Blumenthal and Meyer write in their first scenario that the valued functions traditionally performed by academic medical centres will be broken up and parcelled out to other institutions that demonstrate that they can perform the functions as well or better. A second scenario is that academic medical centres will separate into two distinct classes: a small group of supertertiary institutions that concentrate on biomedical research, the training of researchers and sub-specialists and the care of patients with extraordinarily complex conditions; and a much larger group of community-oriented academic institutions that focus on the training of primary care practitioners, research on ambulatory care and health services and the provision of secondary and tertiary care.

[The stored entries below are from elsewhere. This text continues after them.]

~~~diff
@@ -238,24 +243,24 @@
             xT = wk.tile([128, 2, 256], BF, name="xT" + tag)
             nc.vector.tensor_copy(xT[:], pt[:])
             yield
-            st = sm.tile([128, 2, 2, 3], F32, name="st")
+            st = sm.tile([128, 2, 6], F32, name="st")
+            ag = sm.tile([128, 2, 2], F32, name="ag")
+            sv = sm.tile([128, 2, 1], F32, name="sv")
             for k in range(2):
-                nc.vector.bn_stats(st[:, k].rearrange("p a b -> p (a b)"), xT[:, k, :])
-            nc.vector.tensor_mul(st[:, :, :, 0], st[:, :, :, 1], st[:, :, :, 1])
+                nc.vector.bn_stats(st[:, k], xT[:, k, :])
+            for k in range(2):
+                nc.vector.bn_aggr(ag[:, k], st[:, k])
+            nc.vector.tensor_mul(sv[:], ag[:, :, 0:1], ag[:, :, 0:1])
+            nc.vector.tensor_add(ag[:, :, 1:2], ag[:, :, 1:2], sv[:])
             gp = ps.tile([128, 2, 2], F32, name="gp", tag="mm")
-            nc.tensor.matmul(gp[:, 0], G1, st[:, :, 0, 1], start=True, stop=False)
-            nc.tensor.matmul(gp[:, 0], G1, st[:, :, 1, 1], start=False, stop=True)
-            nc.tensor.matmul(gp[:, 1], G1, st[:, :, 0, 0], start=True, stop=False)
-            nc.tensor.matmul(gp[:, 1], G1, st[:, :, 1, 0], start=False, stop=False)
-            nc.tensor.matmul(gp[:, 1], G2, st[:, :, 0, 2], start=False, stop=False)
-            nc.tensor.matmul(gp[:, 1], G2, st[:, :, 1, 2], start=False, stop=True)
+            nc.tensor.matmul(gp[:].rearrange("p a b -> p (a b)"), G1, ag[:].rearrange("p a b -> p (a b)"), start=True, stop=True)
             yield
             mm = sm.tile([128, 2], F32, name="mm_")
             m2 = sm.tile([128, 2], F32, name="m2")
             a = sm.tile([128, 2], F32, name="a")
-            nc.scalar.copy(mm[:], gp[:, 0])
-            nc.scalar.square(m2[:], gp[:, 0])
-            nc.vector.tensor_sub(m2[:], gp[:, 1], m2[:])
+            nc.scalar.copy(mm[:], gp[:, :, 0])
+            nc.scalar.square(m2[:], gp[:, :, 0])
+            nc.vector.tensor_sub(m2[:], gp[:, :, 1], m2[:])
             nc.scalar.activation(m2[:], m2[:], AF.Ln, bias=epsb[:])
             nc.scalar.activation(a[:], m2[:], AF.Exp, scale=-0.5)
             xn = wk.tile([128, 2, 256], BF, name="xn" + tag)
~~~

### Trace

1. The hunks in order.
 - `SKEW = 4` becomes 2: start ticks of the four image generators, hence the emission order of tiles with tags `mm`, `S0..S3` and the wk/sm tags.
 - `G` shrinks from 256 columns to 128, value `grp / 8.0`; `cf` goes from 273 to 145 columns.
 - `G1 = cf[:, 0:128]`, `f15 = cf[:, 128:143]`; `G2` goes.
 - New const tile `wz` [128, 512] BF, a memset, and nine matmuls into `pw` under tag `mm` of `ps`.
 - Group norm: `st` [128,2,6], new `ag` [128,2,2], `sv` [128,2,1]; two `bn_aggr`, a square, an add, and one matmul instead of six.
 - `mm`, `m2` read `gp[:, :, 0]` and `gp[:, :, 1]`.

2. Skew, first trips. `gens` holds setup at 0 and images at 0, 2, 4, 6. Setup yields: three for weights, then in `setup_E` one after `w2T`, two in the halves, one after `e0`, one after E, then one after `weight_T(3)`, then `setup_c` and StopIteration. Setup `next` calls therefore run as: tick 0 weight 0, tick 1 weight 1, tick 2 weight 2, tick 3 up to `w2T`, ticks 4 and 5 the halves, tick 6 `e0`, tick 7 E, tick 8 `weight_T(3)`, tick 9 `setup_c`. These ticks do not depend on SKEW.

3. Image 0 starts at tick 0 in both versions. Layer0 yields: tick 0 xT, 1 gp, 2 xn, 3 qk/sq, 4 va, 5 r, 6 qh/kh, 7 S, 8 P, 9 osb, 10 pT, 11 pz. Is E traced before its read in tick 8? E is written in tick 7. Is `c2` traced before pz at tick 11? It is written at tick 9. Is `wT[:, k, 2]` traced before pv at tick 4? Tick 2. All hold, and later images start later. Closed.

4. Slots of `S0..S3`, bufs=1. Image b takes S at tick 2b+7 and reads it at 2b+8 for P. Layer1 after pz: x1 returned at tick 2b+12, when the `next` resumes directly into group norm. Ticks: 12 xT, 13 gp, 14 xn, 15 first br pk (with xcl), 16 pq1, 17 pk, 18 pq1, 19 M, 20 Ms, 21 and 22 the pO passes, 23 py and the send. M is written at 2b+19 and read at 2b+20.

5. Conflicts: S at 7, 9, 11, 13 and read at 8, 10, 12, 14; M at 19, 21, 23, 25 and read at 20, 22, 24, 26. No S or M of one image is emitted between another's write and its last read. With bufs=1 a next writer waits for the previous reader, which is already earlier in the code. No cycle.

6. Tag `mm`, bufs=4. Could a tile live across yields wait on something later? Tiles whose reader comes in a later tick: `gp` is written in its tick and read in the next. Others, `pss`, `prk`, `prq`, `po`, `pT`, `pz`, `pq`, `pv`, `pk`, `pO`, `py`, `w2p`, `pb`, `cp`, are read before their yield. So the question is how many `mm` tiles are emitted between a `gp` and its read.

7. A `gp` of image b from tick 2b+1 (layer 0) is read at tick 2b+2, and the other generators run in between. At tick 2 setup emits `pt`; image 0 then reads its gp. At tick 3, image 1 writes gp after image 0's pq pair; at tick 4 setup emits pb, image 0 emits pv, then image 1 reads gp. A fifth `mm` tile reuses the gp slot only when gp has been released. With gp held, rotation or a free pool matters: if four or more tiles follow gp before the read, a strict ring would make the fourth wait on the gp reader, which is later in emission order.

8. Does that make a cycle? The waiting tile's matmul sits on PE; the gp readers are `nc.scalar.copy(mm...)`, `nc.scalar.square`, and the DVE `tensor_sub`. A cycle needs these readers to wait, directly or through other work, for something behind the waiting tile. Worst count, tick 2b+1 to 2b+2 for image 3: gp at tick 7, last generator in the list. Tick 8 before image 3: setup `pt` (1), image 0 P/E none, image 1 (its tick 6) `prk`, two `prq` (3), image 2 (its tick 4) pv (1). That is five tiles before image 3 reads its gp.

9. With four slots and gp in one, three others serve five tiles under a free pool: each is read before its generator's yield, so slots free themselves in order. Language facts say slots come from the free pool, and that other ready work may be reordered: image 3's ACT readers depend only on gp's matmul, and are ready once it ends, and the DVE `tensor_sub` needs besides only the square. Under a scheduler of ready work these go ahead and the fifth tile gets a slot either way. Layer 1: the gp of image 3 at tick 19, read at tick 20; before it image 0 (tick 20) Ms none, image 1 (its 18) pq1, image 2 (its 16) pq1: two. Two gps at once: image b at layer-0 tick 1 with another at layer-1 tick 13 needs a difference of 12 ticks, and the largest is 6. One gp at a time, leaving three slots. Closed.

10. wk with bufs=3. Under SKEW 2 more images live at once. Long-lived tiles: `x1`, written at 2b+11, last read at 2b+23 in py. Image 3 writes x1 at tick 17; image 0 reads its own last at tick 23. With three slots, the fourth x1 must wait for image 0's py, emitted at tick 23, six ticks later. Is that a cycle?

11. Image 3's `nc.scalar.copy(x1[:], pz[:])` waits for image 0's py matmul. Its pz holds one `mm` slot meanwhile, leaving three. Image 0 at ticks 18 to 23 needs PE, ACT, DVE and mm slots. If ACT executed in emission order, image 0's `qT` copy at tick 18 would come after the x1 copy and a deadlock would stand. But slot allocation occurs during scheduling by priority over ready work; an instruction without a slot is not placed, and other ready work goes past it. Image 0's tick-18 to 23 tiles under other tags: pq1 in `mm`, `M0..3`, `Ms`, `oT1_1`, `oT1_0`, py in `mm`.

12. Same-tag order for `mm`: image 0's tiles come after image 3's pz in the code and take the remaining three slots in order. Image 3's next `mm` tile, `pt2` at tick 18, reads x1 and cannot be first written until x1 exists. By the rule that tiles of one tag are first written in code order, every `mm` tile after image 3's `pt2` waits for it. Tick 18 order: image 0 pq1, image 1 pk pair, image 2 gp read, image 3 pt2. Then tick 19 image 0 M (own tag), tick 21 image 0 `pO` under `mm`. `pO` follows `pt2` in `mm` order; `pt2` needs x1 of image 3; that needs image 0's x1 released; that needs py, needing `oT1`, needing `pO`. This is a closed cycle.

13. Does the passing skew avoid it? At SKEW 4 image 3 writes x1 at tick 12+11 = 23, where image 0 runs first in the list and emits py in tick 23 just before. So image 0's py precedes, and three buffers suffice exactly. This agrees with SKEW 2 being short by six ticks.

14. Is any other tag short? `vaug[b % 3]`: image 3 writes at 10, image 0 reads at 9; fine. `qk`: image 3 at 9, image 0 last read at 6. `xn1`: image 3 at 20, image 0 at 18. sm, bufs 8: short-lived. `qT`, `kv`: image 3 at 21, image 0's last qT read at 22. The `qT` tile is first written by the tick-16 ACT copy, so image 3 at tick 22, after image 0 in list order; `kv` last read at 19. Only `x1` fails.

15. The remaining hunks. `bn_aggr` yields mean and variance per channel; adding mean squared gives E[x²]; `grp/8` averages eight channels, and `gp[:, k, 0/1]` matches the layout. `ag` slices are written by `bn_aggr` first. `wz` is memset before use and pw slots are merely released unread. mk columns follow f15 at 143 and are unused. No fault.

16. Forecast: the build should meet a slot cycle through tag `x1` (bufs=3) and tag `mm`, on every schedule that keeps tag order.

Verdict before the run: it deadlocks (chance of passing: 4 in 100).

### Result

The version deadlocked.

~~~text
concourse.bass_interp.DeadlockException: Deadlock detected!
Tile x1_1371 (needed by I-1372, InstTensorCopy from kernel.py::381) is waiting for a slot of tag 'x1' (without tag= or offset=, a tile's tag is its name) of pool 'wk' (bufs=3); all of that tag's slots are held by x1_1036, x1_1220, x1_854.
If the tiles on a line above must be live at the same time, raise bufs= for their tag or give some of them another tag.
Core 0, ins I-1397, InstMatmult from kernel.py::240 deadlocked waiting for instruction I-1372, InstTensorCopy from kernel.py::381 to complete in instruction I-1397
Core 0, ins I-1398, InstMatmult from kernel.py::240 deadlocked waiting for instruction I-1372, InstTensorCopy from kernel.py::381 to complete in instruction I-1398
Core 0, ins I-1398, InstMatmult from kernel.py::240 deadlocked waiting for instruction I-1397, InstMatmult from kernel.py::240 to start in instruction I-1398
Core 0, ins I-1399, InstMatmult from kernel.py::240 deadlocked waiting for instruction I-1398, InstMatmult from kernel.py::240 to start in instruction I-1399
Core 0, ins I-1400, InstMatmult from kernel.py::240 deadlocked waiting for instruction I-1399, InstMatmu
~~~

The third possibility, the authors stated, is the change of an academic medical centre in an academic health system. These new entities would embody not only the traditional strengths of academic medical centres, but they would become as adept in health services and outcome research as they have been in biomedical investigation. And to attract a sufficient number of patients, they will achieve previously unimagined efficiency in the delivery of health care.

Although in a different historical context, the University of Amsterdam and the Academic HospitaI in Amsterdam decided in 1994 to establish a complete integration of the medical faculty and the university hospital at the Academic Medical Centre (AMC).

In figure 2 you can see an aerial view of the centre built in the eighties. This integration is almost a carbon copy of Blumenthal and Meyer's third option.

Clinical departments and preclinical laboratories were combined to form divisions. Training institutes were created not just for medicine, but also for medical informatics, specialist training, postgraduate training and training of nursing specialists.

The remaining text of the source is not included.